A meio do Conselho de Ministros que está a decidir as medidas do diploma do Governo para execução do decreto do Presidente da República que prorroga o estado de emergência em Portugal devido à Covid-19, António Costa falou aos jornalistas, no Palácio de Ajuda, em Lisboa, onde têm decorrido todas as reuniões do executivo para cumprir as distâncias de segurança entre os governantes.

Questionado sobre a necessidade de mobilizar as Forças Armadas para apoiar nas ações de vigilância, o primeiro-ministro considerou que não será necessário.

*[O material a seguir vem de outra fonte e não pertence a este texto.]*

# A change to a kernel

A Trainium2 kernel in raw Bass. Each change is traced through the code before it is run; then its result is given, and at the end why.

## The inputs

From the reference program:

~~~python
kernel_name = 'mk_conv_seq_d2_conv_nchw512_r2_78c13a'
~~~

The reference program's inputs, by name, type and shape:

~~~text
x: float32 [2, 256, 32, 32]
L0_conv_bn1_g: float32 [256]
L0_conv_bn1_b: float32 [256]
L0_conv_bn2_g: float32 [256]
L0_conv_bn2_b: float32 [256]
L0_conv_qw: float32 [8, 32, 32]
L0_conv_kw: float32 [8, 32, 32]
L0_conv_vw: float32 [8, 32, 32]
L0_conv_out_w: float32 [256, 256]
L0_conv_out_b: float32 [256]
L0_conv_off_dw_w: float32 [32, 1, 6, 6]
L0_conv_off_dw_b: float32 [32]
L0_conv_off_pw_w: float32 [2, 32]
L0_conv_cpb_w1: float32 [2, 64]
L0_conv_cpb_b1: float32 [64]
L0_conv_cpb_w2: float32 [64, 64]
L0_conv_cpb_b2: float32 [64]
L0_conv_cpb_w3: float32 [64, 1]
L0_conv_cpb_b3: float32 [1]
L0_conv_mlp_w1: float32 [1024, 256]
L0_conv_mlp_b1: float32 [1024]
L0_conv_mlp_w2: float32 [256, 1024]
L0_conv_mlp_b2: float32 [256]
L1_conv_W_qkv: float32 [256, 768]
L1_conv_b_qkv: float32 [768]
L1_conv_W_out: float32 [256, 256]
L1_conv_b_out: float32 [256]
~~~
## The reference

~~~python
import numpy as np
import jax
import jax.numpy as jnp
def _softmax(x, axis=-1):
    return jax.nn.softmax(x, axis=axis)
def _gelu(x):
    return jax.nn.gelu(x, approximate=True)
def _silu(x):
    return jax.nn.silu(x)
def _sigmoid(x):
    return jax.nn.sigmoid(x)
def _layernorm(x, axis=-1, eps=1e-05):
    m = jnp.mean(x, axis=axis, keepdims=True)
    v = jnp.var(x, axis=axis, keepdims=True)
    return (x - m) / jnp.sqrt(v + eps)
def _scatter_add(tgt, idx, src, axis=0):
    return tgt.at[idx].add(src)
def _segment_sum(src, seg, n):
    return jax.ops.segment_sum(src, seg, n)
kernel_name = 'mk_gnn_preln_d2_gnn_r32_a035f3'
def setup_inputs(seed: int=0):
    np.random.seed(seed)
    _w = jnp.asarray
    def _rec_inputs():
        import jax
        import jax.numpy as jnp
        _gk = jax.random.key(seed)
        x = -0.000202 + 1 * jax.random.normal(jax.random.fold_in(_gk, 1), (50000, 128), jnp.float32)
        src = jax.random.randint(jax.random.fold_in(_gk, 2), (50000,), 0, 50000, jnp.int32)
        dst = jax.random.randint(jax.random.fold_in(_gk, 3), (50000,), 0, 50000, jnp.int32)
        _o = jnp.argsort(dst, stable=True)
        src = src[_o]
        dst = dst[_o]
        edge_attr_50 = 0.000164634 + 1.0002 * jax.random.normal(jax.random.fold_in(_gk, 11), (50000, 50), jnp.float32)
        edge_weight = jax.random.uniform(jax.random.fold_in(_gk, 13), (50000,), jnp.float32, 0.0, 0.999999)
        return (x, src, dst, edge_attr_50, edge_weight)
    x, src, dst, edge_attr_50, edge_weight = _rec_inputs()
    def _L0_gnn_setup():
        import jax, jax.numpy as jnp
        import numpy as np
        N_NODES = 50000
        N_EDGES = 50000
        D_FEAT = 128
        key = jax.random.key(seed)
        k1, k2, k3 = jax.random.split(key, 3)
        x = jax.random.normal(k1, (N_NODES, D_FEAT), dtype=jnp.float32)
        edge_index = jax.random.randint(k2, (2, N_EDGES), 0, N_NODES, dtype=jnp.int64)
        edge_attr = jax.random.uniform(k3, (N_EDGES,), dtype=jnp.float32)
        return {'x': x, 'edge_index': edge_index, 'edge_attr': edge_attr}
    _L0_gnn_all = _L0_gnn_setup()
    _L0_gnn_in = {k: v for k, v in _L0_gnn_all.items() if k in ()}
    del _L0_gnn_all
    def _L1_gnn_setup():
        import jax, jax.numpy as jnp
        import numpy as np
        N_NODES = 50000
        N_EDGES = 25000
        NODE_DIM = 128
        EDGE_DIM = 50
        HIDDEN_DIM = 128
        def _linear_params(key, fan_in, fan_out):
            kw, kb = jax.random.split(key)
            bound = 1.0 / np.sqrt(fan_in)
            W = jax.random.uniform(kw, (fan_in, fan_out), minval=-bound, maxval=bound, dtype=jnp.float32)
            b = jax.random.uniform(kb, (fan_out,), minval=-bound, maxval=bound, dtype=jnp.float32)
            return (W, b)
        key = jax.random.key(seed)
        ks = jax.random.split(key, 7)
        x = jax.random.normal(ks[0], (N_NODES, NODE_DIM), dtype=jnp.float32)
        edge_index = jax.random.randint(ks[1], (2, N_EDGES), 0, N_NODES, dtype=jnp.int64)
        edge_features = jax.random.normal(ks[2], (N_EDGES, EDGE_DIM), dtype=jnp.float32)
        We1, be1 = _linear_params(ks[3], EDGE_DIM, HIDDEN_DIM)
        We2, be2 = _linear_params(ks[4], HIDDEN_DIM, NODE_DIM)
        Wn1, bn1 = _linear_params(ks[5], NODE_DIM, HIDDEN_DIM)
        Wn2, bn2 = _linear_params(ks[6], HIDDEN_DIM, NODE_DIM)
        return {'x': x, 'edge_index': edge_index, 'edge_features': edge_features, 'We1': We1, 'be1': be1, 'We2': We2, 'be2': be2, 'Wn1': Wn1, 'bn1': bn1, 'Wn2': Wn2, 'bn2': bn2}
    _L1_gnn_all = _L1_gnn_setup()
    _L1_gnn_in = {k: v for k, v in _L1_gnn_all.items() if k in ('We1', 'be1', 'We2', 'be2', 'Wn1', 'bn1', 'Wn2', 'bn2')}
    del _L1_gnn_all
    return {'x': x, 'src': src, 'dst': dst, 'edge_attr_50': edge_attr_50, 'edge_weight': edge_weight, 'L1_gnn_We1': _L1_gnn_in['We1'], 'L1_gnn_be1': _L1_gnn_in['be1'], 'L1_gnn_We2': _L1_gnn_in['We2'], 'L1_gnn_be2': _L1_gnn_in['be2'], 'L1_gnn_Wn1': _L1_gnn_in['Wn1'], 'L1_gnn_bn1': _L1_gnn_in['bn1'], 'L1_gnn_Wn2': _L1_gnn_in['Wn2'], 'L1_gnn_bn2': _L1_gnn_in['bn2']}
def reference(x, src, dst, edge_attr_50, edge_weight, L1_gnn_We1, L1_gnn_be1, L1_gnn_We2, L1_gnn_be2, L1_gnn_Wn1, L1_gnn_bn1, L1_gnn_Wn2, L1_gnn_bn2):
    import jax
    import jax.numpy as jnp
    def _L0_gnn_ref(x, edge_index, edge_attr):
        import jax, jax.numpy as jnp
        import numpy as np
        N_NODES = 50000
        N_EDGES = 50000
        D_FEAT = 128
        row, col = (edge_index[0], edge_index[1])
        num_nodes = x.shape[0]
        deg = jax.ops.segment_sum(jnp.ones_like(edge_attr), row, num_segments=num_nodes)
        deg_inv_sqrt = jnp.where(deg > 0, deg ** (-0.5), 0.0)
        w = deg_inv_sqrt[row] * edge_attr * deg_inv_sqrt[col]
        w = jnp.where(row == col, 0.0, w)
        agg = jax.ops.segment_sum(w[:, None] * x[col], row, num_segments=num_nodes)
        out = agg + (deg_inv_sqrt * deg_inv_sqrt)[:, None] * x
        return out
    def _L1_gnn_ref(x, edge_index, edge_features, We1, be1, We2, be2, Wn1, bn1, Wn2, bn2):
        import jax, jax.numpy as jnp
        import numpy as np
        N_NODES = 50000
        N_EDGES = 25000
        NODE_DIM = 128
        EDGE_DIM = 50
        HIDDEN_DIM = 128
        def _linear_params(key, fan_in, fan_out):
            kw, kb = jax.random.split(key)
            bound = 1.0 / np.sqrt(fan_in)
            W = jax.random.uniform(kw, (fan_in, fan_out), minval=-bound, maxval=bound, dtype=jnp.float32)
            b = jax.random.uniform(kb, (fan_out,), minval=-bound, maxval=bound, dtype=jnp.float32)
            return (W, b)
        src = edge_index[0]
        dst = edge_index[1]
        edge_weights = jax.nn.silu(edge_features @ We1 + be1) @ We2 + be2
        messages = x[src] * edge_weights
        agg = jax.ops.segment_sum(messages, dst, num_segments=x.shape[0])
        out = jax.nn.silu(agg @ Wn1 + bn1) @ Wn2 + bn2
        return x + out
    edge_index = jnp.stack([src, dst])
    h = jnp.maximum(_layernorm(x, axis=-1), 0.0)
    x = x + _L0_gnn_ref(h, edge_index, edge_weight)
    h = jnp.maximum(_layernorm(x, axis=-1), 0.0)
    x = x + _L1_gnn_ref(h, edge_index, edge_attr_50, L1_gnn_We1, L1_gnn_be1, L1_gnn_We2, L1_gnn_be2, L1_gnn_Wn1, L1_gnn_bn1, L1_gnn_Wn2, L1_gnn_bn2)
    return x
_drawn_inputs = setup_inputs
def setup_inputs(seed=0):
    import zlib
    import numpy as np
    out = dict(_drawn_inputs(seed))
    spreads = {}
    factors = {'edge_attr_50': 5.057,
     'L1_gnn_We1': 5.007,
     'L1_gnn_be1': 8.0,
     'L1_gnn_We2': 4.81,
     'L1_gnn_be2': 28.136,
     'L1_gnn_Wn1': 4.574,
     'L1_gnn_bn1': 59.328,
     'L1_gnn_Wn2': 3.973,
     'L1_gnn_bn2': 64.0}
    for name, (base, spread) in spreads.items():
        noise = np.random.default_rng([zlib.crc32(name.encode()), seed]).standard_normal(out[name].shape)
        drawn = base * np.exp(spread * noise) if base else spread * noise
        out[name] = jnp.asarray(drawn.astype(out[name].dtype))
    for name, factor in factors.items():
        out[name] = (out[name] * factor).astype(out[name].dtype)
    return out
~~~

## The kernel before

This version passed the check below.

"Creio que não vai ser necessário. Agora há uma coisa que é certa: se for necessário, as nossas Forças Armadas estão prontas para fazer o que for necessário", assegurou.

Para António Costa, "as pessoas têm estado a cumprir genericamente" e as "forças de segurança têm estado perfeitamente à altura e sem necessidade de reforço para assegurar o cumprimento da lei".

O chefe do executivo socorreu-se dos números dos últimos 15 dias, nos quais as forças de segurança "levantaram autos por crime de desobediência em 22 situações por violação de obrigação de confinamento e 11 por violação de obrigação de encerramento de estabelecimentos".

"Cada um de nós tem que ser polícia de si mesmo e não estar à espera que venha a polícia ou as Forças Armadas impor-nos as nossas obrigações que felizmente temos todos cumprido o melhor possível. Acho, aliás, que devemos ter, como povo, orgulho da forma exemplar como temos cumprido", enalteceu.

António Costa fez questão ainda de sublinhar que "as Forças Armadas têm tido um empenhamento muito importante e das formas mais diversas".

"Têm apoiado na distribuição de alimentos às pessoas sem-abrigo, no transporte de pessoas no realojamento de lares, na instalação de hospitais de campanha, têm apoiado na mobilização de recursos para transporte de pessoas, têm mobilizado meios aéreos para transportar e para fazer apoio na transferência de materiais. Têm dado um apoio muito importante", enumerou.